Information given section start

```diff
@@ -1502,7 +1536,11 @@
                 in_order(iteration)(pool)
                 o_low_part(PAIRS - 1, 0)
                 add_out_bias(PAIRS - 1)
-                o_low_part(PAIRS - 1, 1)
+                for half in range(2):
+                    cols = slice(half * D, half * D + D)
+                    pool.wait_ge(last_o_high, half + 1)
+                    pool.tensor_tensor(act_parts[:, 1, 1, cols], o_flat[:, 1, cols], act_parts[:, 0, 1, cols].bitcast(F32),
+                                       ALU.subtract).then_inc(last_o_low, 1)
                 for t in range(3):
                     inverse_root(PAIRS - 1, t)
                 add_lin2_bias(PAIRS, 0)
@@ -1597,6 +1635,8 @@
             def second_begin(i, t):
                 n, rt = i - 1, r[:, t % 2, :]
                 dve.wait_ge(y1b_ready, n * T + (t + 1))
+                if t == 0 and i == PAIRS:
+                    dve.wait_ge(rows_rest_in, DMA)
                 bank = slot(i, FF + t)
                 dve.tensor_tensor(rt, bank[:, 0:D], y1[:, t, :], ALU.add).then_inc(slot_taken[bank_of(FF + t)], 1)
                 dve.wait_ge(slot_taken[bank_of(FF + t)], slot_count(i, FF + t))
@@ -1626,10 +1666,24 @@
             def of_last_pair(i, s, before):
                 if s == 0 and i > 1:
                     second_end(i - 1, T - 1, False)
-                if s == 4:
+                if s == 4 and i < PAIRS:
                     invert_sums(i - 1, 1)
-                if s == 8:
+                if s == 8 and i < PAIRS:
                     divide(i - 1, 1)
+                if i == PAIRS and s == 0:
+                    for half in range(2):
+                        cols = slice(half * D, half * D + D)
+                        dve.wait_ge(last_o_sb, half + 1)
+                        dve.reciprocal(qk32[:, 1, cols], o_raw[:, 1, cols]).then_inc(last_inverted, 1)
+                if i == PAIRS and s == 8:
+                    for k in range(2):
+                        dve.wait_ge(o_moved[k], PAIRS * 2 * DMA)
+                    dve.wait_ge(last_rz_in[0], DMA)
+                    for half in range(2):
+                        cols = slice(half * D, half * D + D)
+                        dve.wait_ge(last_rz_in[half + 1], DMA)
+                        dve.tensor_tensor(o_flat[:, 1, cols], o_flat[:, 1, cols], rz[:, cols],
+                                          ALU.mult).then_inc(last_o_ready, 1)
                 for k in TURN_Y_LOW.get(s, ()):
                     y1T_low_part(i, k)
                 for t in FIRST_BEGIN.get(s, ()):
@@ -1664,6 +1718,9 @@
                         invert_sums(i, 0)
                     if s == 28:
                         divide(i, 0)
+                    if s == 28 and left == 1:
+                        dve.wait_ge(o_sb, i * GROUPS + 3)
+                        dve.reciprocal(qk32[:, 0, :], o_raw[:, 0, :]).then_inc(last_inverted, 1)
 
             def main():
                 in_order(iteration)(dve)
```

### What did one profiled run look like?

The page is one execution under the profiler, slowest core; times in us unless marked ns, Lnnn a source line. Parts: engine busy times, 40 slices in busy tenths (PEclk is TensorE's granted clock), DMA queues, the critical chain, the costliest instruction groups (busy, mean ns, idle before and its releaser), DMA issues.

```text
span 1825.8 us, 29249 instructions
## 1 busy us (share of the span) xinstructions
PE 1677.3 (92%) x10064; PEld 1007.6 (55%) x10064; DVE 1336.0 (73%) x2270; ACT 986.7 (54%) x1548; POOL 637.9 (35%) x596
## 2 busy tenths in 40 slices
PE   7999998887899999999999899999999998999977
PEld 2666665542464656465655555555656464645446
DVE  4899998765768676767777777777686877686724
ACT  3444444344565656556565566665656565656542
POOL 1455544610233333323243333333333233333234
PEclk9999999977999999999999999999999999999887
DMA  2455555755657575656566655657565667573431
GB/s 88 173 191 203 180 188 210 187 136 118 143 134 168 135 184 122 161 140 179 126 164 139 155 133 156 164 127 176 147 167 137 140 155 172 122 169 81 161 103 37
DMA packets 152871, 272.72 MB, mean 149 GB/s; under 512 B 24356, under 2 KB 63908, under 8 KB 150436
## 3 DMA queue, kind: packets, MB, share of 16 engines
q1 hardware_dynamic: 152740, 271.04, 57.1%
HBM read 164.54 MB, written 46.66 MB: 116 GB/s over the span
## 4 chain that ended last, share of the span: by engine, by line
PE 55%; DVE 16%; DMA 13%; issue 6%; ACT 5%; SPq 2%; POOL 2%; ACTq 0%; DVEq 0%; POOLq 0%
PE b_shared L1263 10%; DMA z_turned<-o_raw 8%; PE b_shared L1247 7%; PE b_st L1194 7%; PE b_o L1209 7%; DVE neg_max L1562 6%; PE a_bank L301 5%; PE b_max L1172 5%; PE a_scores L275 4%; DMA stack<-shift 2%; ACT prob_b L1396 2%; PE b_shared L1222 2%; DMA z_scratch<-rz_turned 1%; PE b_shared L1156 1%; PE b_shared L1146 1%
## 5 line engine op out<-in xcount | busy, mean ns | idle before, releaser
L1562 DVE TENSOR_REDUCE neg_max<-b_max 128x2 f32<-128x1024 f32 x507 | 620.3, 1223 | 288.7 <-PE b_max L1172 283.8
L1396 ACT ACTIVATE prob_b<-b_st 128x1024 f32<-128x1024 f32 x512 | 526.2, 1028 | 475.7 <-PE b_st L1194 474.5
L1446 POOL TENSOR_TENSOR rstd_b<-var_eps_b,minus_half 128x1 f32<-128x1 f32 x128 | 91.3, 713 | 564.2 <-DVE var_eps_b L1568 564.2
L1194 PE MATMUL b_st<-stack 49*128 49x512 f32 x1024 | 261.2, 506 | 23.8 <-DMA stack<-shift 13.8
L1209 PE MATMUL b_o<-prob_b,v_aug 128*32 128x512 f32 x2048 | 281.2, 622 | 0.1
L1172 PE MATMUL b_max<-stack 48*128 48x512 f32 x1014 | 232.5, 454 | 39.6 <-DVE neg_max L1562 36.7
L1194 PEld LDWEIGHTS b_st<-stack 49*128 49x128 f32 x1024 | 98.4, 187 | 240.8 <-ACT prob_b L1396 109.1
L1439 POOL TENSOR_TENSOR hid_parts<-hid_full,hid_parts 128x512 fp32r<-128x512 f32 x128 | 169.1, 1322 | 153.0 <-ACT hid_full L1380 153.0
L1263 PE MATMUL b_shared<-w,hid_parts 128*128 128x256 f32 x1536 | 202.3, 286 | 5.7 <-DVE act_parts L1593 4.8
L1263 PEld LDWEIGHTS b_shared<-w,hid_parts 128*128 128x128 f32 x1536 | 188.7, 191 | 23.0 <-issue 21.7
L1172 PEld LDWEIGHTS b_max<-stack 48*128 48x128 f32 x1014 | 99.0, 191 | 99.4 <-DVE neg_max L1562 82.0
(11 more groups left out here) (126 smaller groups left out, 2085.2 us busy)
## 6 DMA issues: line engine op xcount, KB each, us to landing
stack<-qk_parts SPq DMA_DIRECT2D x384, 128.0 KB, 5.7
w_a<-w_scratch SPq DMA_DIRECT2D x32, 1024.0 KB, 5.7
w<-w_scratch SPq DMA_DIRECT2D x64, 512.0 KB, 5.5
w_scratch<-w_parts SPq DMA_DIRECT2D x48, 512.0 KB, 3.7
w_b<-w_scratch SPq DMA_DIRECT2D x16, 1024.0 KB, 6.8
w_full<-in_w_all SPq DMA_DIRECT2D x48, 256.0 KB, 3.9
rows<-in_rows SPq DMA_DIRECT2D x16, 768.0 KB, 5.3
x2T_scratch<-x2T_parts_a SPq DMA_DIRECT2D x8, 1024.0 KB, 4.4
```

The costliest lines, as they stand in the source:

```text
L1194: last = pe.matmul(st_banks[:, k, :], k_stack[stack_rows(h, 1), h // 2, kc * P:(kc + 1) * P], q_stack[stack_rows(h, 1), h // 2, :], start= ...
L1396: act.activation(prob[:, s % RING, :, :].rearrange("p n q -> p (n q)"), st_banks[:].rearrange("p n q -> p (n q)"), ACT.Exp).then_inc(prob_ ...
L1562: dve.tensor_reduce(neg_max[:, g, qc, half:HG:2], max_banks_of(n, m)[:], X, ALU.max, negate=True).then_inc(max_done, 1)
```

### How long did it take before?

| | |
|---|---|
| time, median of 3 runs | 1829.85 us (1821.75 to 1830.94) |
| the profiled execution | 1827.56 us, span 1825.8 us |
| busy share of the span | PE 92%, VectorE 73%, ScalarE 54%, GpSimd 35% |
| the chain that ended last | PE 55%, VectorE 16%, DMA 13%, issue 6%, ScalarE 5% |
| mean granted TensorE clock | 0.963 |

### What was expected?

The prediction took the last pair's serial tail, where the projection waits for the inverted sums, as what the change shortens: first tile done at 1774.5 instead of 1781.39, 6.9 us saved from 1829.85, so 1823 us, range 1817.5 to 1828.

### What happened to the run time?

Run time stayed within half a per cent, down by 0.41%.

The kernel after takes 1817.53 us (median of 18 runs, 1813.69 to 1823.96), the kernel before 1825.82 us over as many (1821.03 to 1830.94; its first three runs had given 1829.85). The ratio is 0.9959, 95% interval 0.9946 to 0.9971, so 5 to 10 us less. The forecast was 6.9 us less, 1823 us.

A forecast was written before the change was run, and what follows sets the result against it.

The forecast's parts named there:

Information given section end

What you need to do:
Copy every line of the data where "median" is found.

Answer box:
| time, median of 3 runs | 1829.85 us (1821.75 to 1830.94) |
The kernel after takes 1817.53 us (median of 18 runs, 1813.69 to 1823.96), the kernel before 1825.82 us over as many (1821.03 to 1830.94; its first three runs had given 1829.85). The ratio is 0.9959, 95% interval 0.9946 to 0.9971, so 5 to 10 us less. The forecast was 6.9 us less, 1823 us.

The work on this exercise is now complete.